— What needs to be done —
As soon as the line containing "A rival was" appears in the material below, start returning lines exactly, and end with the line containing "### What carries over to other kernels?".

— Data for this exercise —
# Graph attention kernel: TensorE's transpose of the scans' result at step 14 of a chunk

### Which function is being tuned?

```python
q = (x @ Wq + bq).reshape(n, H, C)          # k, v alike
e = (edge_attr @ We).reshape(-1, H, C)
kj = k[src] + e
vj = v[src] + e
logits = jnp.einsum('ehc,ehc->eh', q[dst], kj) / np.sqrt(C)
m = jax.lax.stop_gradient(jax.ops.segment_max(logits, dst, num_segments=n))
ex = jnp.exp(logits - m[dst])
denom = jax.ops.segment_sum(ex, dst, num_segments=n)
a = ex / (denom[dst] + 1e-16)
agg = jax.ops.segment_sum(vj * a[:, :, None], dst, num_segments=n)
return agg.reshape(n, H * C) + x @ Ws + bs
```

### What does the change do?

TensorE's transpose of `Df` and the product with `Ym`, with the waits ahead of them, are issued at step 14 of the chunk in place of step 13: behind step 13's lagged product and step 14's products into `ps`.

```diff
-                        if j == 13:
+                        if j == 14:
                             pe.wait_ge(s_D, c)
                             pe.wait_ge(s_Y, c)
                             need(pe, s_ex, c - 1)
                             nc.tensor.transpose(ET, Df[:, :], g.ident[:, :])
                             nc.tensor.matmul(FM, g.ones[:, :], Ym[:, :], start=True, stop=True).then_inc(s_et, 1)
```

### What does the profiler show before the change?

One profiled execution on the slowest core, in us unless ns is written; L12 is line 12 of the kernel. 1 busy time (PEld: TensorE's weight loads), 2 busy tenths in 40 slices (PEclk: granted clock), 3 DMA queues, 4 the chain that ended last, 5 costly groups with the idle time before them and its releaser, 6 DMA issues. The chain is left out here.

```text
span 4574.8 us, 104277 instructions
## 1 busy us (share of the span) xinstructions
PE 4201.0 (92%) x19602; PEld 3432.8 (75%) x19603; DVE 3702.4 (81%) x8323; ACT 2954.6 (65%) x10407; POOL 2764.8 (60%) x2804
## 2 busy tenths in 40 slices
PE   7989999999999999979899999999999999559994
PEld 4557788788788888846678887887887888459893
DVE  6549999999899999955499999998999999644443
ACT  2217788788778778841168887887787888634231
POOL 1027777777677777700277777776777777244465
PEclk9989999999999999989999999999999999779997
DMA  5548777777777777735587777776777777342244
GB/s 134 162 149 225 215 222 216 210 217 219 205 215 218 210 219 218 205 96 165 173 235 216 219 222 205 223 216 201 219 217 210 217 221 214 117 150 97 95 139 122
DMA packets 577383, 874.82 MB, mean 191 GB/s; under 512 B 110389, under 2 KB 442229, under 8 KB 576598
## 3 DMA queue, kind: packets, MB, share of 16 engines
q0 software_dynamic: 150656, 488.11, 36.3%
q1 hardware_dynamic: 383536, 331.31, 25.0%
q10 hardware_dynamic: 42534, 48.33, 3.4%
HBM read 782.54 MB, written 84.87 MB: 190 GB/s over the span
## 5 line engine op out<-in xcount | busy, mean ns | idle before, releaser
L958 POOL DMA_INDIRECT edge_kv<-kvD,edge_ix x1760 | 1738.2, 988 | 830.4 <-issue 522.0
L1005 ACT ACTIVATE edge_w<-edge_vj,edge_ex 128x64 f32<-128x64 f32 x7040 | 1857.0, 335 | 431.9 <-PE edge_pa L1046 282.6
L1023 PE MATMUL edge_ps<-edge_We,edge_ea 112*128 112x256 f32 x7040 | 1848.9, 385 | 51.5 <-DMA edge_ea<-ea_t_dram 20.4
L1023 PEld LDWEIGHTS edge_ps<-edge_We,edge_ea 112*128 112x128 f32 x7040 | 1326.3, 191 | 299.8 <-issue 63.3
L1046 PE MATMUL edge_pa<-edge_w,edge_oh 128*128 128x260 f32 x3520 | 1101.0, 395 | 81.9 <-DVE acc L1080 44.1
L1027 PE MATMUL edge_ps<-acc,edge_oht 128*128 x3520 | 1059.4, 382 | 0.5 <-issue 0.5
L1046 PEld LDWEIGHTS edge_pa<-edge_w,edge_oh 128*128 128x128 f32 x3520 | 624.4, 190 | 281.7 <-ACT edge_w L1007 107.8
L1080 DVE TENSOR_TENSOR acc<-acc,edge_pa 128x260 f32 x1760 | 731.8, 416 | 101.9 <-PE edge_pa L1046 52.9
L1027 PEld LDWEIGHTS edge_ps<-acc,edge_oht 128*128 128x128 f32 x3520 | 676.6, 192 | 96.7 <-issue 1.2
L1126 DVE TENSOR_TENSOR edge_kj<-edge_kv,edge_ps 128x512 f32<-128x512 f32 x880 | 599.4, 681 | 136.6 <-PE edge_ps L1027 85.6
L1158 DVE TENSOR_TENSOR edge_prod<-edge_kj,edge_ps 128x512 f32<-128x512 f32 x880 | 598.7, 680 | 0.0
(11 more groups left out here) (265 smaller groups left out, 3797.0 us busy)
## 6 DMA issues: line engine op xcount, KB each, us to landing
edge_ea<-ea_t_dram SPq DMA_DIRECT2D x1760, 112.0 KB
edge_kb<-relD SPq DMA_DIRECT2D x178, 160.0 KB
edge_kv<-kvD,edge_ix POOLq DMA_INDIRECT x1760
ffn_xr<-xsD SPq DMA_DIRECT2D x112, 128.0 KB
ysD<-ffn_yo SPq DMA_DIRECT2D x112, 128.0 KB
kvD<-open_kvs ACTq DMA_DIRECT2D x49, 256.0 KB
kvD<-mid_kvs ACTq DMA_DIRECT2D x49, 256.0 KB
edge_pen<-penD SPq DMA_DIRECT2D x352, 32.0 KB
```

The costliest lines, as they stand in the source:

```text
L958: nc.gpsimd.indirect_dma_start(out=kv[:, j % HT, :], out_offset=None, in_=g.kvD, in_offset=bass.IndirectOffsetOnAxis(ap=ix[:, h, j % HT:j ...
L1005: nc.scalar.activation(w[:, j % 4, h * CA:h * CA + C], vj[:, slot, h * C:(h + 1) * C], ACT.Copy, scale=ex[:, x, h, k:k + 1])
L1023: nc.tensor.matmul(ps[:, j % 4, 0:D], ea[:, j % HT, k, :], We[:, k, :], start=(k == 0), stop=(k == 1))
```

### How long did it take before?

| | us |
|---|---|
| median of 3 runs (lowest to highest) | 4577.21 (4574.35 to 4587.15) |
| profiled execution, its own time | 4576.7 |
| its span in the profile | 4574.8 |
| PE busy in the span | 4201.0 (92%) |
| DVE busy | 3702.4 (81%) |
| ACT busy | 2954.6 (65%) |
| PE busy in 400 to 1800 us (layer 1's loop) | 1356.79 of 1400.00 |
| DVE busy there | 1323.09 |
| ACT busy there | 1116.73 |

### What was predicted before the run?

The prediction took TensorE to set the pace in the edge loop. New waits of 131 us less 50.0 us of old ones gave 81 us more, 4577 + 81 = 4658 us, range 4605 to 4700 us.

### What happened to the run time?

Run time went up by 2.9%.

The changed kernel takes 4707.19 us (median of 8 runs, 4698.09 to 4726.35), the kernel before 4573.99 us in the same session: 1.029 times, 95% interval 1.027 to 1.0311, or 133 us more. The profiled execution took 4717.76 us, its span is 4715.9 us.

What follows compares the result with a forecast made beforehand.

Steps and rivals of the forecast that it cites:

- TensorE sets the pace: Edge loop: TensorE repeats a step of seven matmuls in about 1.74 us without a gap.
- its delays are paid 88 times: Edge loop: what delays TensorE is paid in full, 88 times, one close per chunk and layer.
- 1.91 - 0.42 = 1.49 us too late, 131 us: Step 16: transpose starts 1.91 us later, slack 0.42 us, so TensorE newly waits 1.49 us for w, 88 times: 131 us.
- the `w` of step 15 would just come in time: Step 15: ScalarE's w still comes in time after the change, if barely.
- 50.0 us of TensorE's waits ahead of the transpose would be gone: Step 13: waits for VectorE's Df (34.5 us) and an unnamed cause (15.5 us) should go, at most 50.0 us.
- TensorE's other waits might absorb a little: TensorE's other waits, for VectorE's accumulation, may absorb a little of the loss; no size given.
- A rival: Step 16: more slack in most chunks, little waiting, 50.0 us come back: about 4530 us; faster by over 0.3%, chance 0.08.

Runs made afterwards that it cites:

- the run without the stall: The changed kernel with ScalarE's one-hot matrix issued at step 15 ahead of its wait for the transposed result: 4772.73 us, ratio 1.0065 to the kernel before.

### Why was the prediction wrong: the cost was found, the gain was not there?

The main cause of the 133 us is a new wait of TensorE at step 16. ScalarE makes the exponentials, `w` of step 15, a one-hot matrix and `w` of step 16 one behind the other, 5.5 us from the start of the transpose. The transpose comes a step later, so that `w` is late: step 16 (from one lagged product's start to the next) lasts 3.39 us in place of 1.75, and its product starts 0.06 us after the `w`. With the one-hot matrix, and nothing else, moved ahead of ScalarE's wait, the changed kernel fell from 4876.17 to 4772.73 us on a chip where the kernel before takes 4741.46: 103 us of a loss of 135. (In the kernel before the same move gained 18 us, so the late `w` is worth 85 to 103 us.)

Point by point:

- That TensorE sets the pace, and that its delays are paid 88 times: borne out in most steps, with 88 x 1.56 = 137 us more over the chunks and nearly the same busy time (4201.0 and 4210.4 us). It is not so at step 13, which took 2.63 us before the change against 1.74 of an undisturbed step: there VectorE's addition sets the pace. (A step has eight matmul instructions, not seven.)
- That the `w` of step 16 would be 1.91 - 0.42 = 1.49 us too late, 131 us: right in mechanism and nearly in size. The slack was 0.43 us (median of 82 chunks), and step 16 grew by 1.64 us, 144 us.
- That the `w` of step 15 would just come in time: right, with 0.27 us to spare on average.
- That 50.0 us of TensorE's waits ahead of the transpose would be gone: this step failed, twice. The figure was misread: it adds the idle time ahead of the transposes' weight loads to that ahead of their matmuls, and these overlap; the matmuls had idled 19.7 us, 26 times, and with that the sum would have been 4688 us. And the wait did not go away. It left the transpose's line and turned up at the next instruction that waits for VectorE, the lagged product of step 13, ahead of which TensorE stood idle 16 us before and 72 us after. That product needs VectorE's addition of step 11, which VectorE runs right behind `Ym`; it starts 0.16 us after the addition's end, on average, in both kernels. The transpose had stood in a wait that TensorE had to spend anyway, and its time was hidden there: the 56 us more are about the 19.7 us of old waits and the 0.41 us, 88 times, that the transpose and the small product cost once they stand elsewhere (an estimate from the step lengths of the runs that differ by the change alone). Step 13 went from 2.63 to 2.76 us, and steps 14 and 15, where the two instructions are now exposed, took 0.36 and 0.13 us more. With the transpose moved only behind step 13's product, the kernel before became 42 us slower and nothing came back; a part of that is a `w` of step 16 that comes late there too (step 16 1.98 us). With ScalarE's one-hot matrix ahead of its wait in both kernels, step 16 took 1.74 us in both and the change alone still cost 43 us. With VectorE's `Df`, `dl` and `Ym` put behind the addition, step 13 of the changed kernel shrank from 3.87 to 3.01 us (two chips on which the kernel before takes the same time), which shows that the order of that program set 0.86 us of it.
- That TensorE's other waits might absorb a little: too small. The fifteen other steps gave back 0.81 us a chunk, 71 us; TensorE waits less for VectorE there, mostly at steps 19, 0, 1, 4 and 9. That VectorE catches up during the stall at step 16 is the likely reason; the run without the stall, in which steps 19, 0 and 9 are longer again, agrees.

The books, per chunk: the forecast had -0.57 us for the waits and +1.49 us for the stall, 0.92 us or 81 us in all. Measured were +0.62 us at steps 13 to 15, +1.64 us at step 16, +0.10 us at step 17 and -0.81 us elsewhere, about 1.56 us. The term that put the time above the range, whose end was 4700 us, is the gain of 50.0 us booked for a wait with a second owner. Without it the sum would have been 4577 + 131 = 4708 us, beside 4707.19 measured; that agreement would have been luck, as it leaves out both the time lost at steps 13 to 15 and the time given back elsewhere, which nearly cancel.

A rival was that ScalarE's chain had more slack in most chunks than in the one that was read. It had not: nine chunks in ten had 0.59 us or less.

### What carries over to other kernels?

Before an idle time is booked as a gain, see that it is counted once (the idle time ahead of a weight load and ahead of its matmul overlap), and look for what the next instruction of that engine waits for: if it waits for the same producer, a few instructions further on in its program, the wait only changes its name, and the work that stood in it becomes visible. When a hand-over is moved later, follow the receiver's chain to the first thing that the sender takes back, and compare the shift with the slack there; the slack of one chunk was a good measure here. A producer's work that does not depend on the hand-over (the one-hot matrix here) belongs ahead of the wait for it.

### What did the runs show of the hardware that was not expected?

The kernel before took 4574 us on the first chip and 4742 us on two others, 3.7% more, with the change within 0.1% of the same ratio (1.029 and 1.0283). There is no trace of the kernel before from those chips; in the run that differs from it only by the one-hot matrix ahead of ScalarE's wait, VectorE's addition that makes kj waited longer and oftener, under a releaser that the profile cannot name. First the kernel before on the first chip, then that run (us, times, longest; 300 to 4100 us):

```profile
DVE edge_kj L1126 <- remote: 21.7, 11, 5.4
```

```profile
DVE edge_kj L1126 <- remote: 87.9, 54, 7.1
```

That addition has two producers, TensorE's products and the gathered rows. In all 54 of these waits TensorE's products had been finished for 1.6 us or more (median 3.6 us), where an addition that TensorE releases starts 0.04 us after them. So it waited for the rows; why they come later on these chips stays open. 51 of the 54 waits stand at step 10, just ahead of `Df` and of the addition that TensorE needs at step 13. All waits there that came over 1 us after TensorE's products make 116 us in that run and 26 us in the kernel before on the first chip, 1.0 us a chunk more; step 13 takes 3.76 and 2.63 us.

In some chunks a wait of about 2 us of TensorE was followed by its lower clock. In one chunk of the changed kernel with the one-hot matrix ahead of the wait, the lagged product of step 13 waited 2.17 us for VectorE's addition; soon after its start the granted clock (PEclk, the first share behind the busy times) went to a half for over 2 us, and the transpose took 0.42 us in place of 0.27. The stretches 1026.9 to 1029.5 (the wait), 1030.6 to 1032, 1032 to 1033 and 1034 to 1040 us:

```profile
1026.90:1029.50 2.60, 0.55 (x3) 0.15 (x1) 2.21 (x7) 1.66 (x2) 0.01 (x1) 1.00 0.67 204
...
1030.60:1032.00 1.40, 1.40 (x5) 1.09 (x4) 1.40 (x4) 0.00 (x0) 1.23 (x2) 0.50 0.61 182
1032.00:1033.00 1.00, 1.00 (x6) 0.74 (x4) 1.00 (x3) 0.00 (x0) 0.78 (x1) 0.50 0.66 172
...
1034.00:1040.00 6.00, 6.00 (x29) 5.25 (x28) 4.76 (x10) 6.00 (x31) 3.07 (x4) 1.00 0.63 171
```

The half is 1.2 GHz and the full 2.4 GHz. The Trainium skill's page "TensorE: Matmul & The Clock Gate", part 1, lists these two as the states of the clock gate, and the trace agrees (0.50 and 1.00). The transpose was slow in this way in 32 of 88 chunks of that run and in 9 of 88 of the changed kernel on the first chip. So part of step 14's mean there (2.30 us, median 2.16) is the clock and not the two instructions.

— Answer space —
A rival was that ScalarE's chain had more slack in most chunks than in the one that was read. It had not: nine chunks in ten had 0.59 us or less.

### What carries over to other kernels?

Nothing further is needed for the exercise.